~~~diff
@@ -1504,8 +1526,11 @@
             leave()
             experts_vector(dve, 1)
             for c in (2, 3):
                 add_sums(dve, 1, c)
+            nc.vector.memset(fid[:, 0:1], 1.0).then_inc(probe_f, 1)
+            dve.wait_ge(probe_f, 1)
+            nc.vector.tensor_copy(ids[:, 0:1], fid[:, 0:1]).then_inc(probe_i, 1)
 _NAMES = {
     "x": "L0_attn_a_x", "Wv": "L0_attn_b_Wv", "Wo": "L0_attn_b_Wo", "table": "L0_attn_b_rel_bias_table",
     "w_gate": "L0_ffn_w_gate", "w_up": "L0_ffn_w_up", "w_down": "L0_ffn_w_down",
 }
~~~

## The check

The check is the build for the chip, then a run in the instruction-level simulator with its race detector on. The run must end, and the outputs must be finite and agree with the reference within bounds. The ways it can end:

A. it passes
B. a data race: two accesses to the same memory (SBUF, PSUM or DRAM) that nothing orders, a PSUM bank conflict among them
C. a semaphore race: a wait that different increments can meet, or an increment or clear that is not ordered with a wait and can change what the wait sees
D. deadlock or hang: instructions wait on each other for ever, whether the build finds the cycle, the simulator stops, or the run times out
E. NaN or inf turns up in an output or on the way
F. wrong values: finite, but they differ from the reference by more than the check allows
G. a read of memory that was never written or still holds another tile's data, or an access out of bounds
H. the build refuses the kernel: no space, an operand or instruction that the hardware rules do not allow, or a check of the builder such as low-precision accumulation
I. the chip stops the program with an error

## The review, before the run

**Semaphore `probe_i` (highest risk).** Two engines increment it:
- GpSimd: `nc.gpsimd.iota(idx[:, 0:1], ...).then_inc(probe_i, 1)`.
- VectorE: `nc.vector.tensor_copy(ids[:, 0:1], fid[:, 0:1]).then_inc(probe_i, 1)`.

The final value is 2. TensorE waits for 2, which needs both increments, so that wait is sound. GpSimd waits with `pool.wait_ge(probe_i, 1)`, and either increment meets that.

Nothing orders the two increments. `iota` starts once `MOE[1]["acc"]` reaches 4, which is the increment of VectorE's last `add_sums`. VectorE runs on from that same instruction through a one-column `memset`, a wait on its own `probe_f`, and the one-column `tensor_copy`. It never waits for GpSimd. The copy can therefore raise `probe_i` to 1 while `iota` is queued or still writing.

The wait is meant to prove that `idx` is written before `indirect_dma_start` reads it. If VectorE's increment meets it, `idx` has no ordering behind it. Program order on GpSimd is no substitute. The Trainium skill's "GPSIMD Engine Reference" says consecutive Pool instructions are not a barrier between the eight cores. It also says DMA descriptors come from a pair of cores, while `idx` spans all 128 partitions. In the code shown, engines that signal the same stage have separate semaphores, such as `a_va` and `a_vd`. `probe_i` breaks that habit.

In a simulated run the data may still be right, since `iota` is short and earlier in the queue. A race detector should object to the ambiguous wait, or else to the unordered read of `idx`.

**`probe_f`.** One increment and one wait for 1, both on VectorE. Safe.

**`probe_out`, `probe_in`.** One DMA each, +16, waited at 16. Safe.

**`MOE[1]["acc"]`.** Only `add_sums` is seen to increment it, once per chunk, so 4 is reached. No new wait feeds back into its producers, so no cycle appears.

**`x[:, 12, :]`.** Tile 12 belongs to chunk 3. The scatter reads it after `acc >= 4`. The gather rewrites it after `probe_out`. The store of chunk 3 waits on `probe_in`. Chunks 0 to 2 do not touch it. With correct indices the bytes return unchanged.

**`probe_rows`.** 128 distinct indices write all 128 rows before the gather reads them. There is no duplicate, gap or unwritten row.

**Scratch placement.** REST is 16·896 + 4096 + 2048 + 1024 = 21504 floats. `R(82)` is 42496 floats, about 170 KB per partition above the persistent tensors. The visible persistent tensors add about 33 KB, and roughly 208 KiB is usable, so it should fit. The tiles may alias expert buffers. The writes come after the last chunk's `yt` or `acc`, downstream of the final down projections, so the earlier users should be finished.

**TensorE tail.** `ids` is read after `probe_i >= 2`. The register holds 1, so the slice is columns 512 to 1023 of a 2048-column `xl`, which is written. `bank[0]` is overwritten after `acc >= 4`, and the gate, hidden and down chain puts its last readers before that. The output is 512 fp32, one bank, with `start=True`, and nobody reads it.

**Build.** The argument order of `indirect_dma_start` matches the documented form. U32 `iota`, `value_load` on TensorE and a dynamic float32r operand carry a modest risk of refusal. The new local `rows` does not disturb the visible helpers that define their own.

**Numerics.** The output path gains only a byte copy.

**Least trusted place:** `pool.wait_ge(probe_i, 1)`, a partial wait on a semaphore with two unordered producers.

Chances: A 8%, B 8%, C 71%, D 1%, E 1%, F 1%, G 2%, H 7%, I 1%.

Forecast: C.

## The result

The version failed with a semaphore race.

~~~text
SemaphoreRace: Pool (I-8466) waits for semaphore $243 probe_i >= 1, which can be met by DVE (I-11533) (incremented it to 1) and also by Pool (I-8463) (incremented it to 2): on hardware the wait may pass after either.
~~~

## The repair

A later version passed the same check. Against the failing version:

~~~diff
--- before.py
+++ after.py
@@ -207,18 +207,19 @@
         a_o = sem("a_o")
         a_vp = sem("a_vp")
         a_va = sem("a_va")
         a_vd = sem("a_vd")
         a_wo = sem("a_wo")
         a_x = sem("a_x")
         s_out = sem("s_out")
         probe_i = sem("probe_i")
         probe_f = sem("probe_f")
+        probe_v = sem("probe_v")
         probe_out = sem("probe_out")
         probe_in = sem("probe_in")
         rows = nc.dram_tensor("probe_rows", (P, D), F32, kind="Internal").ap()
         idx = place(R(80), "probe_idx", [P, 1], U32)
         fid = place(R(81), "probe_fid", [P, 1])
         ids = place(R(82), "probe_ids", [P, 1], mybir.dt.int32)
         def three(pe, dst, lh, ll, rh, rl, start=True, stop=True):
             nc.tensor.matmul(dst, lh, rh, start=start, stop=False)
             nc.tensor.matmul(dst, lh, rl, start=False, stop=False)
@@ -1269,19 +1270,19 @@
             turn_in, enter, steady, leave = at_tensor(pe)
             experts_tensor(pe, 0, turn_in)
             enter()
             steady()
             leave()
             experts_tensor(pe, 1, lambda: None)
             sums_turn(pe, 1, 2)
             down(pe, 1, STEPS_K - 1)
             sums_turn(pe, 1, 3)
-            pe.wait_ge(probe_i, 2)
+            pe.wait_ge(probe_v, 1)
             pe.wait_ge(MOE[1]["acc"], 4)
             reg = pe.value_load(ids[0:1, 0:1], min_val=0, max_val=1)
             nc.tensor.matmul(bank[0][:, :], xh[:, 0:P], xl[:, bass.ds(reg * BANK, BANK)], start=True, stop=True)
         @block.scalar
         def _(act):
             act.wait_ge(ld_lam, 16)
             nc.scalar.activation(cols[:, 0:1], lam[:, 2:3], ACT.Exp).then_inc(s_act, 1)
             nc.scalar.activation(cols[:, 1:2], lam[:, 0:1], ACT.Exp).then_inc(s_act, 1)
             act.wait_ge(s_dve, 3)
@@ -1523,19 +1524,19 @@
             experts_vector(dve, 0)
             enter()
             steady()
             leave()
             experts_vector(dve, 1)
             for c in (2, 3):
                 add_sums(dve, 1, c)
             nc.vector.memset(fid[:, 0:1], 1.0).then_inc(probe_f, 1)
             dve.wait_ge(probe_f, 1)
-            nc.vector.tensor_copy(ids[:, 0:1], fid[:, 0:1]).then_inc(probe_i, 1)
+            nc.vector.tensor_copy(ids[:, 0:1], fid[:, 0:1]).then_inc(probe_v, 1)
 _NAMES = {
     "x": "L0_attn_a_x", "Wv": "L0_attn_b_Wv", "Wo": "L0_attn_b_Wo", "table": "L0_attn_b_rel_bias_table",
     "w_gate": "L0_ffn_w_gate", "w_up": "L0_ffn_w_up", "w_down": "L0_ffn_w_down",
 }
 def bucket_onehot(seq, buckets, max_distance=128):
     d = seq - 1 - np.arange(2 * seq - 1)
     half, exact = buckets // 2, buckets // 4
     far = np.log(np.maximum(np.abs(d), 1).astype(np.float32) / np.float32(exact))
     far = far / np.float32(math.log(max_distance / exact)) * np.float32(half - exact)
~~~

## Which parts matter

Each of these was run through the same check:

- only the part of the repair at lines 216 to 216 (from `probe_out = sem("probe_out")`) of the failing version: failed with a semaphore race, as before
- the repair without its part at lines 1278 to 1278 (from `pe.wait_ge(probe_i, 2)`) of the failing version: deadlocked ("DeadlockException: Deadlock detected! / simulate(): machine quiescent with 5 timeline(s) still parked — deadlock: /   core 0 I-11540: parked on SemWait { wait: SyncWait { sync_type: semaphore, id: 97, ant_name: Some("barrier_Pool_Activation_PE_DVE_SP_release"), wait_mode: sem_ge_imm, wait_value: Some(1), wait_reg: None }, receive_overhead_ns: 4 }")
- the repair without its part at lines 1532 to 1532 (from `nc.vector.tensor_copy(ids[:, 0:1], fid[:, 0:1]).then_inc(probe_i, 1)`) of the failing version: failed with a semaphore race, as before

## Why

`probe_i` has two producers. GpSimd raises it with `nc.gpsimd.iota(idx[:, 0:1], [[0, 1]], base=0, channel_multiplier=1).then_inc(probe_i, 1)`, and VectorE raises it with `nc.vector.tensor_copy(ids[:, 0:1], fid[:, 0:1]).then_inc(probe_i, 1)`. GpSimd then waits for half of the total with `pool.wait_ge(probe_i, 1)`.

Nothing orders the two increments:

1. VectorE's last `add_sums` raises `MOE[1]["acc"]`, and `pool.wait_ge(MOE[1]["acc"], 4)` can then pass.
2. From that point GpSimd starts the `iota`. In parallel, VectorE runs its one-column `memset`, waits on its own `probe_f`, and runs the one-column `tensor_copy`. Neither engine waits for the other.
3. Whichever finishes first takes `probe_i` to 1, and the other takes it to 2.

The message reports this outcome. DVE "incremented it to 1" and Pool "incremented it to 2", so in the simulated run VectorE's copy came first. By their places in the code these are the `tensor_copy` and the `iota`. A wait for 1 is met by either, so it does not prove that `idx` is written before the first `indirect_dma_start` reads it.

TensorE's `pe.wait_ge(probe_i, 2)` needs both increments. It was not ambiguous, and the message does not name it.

- **YOUR INSTRUCTIONS**:
Up to and including the line with "The final value", repeat the data exactly, starting from its first line; nothing else belongs in the response.

- **WORKED SOLUTION**:
~~~diff
@@ -1504,8 +1526,11 @@
             leave()
             experts_vector(dve, 1)
             for c in (2, 3):
                 add_sums(dve, 1, c)
+            nc.vector.memset(fid[:, 0:1], 1.0).then_inc(probe_f, 1)
+            dve.wait_ge(probe_f, 1)
+            nc.vector.tensor_copy(ids[:, 0:1], fid[:, 0:1]).then_inc(probe_i, 1)
 _NAMES = {
     "x": "L0_attn_a_x", "Wv": "L0_attn_b_Wv", "Wo": "L0_attn_b_Wo", "table": "L0_attn_b_rel_bias_table",
     "w_gate": "L0_ffn_w_gate", "w_up": "L0_ffn_w_up", "w_down": "L0_ffn_w_down",
 }
~~~

## The check

The check is the build for the chip, then a run in the instruction-level simulator with its race detector on. The run must end, and the outputs must be finite and agree with the reference within bounds. The ways it can end:

A. it passes
B. a data race: two accesses to the same memory (SBUF, PSUM or DRAM) that nothing orders, a PSUM bank conflict among them
C. a semaphore race: a wait that different increments can meet, or an increment or clear that is not ordered with a wait and can change what the wait sees
D. deadlock or hang: instructions wait on each other for ever, whether the build finds the cycle, the simulator stops, or the run times out
E. NaN or inf turns up in an output or on the way
F. wrong values: finite, but they differ from the reference by more than the check allows
G. a read of memory that was never written or still holds another tile's data, or an access out of bounds
H. the build refuses the kernel: no space, an operand or instruction that the hardware rules do not allow, or a check of the builder such as low-precision accumulation
I. the chip stops the program with an error

## The review, before the run

**Semaphore `probe_i` (highest risk).** Two engines increment it:
- GpSimd: `nc.gpsimd.iota(idx[:, 0:1], ...).then_inc(probe_i, 1)`.
- VectorE: `nc.vector.tensor_copy(ids[:, 0:1], fid[:, 0:1]).then_inc(probe_i, 1)`.

The final value is 2. TensorE waits for 2, which needs both increments, so that wait is sound. GpSimd waits with `pool.wait_ge(probe_i, 1)`, and either increment meets that.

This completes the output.